Una fotoperiodista que no puede salir a capturar imágenes consigue nuevas formas, unas muy suyas, para contar historias. Mairet Chourio muestra en esta fotocrónica su cotidianidad durante la cuarentena para contener el coronavirus, al tiempo que reflexiona sobre la mirada que ha desarrollado en esas cuatro paredes. Otra de nuestras #HistoriasDeCuarentena
Puedo contar y registrar miles de historias de otros. Pero cuando me toca contar la mía titubeo, porque no me parece relevante. Me gusta que otros sean los protagonistas de lo que hoy se vive en Venezuela, para así darme cuenta de que existen muchas cosas más allá de las que ven mis ojos.
Cuando aquel 15 de marzo decretaron la cuarentena y me dijeron que me avisarían cuándo salir a trabajar, en ese instante, me llené de angustia y ansiedad porque para un fotoperiodista su trabajo está en la calle. Pensé: ¿Cómo puedo seguir haciendo mi trabajo? Me sentía inútil quedándome en mi casa, sin nada que aportar para dejar registro de lo que está pasando.
Fue cuando decidí hacer un diario fotográfico que narrara mi confinamiento. Claro, hay días en los que la incertidumbre y el desespero quieren ganar terreno y me permito sentirme así, desahogarme y avanzar. Pienso que cubrí por más de cuatro años la fuente de sucesos y siempre iba tomar fotos a la morgue. Allá variaban los personajes y aquí, en mi casa, no, pero tengo el reto de mirarlos o capturarlos de otra manera.
Si algo tengo que agradecer de esta cuarentena, es que ahora cuando salgo observo más. Miro a todos lados y adonde voltee siempre veo una historia.
Hubo un tiempo que también me quedaba en casa todos los días: cuando esperaba un cupo en la universidad. Los días eran todos iguales, rutinarios. No me gustaba dormir hasta tarde porque me sentía mal, me ponía triste. Prefería levantarme temprano, asomarme por la ventana, respirar y ver el panorama. En aquel entonces no sabía que estudiaría fotografía y que eso sería una conexión o señal de cuánto disfruto ver y congelar momentos, así sea que solo queden en mi mente.
Ahora cuando son las 7:30 de la mañana y ya no me encuentro a gusto en mi cama, me levanto, veo por la ventana y tomo una foto.
El sol entra e ilumina toda la sala. Días radiantes que nos hacen pensar en la playa. Pero hay otros tantos grises, agobiantes, donde la mayor preocupación es saber cuándo llegará el agua o cuándo volverá la electricidad. Cuando por fin sucede, la angustia desaparece o no hay tiempo de ocuparse en ello; hay que ocuparlo en almacenar, limpiar y sobretodo lavar.

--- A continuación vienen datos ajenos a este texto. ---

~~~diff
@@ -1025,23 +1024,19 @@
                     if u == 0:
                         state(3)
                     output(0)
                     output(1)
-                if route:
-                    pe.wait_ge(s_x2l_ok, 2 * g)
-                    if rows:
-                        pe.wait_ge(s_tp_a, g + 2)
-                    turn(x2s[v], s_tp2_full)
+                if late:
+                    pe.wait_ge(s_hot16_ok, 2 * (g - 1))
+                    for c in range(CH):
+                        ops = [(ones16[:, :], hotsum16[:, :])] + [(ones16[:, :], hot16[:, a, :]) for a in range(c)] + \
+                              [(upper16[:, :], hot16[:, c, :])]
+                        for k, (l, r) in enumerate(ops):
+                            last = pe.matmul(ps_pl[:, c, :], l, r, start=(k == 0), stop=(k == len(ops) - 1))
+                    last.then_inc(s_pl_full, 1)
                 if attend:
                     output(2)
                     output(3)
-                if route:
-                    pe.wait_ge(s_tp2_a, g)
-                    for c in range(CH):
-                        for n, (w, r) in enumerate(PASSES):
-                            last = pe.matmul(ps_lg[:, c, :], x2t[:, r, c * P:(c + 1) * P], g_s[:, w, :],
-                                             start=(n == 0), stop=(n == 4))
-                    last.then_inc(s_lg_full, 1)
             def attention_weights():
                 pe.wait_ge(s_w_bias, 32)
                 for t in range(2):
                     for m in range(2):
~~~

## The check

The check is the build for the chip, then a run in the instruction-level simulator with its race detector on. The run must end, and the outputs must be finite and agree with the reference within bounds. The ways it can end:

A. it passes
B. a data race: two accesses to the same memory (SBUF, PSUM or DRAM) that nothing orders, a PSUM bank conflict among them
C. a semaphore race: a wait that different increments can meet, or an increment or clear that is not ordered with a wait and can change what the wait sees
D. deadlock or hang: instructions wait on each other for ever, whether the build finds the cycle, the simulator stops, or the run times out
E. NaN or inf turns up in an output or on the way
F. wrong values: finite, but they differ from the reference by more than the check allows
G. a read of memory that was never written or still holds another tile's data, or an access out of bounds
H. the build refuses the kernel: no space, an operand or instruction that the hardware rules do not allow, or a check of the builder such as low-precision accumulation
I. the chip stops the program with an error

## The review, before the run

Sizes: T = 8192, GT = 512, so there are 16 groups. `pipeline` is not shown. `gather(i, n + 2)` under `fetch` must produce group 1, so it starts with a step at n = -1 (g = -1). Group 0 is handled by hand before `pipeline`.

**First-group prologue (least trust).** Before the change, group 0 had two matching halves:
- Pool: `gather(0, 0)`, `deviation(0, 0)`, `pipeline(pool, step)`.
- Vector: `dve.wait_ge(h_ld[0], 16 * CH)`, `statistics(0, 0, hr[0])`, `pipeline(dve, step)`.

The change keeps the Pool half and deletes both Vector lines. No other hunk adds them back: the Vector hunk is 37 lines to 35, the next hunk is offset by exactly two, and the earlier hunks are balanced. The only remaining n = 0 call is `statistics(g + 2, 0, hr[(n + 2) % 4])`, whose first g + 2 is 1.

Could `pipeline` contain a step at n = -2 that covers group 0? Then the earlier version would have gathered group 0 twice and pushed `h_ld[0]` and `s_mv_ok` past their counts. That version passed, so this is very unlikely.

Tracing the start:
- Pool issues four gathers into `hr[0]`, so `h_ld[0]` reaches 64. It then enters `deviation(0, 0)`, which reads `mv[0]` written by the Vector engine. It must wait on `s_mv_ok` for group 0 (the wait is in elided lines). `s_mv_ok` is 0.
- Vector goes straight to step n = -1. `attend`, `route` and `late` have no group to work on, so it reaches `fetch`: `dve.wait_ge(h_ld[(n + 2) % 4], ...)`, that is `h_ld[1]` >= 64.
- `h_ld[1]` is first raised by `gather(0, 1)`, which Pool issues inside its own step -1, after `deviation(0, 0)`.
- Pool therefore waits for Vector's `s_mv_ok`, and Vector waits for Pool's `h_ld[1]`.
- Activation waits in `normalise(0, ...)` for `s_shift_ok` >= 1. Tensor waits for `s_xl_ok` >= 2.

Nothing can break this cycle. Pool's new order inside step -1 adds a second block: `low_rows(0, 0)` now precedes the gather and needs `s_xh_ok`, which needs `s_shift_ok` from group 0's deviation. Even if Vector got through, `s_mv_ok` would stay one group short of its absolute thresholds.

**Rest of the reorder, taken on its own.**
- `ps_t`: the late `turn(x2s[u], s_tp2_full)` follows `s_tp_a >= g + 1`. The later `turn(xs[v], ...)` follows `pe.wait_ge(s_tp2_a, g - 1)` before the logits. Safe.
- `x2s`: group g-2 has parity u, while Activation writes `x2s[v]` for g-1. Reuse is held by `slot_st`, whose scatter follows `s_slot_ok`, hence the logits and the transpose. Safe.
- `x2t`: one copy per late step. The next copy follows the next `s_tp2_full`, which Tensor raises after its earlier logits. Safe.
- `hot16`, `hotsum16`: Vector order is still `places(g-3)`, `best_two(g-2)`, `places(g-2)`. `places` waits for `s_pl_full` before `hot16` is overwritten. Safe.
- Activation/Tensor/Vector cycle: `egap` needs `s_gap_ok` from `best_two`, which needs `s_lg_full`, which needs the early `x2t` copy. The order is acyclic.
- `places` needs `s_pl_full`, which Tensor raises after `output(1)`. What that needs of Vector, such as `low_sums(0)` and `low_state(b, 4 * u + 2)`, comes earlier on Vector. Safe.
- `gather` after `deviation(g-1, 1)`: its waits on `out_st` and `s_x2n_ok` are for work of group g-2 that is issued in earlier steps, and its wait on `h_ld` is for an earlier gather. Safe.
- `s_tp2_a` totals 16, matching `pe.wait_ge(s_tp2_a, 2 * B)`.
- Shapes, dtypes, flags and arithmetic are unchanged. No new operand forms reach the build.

Aunque todo parezca rutinario, siempre hay algo diferente. Esa distinción la dan los vendedores ambulantes. Ellos, que cuando ya tienen que cerrar o recoger sus puestos por órdenes de la policía, recorren los 16 bloques que están en la parte alta de La Vega, Caracas. En cada uno entran con sus cestas a cuestas y gritan con una peculiar cantado:
«Lavansán, jabón líquido, cloro», «amiga, llegó el clorero», «mortadela de pollo», «mira que sí hay pago móvil» y «plátanos por el cambio».
Siempre los escucho, los veo y a veces hablo con ellos. Me gusta saber cómo sobrellevan esta cuarentena, si no temen contagiarse, por qué hay niños trabajando, cómo es su día a día.
Retratarlos es contar su historia pero también la mía. Porque hace unos meses creía que solo podía contar lo exterior, lo que pasa afuera de esta casa, de estos edificios.
Ahora estoy convencida de que adonde mires, siempre habrá algo que contar.
Mairet fue alumna de la tercera cohorte del Diplomado Nuevas Narrativas Multimedia Historias que Laten, en alianza con el CIAP-UCAB y la Fundación Konrad Adenauer, en Caracas de noviembre de 2019 a febrero de 2020.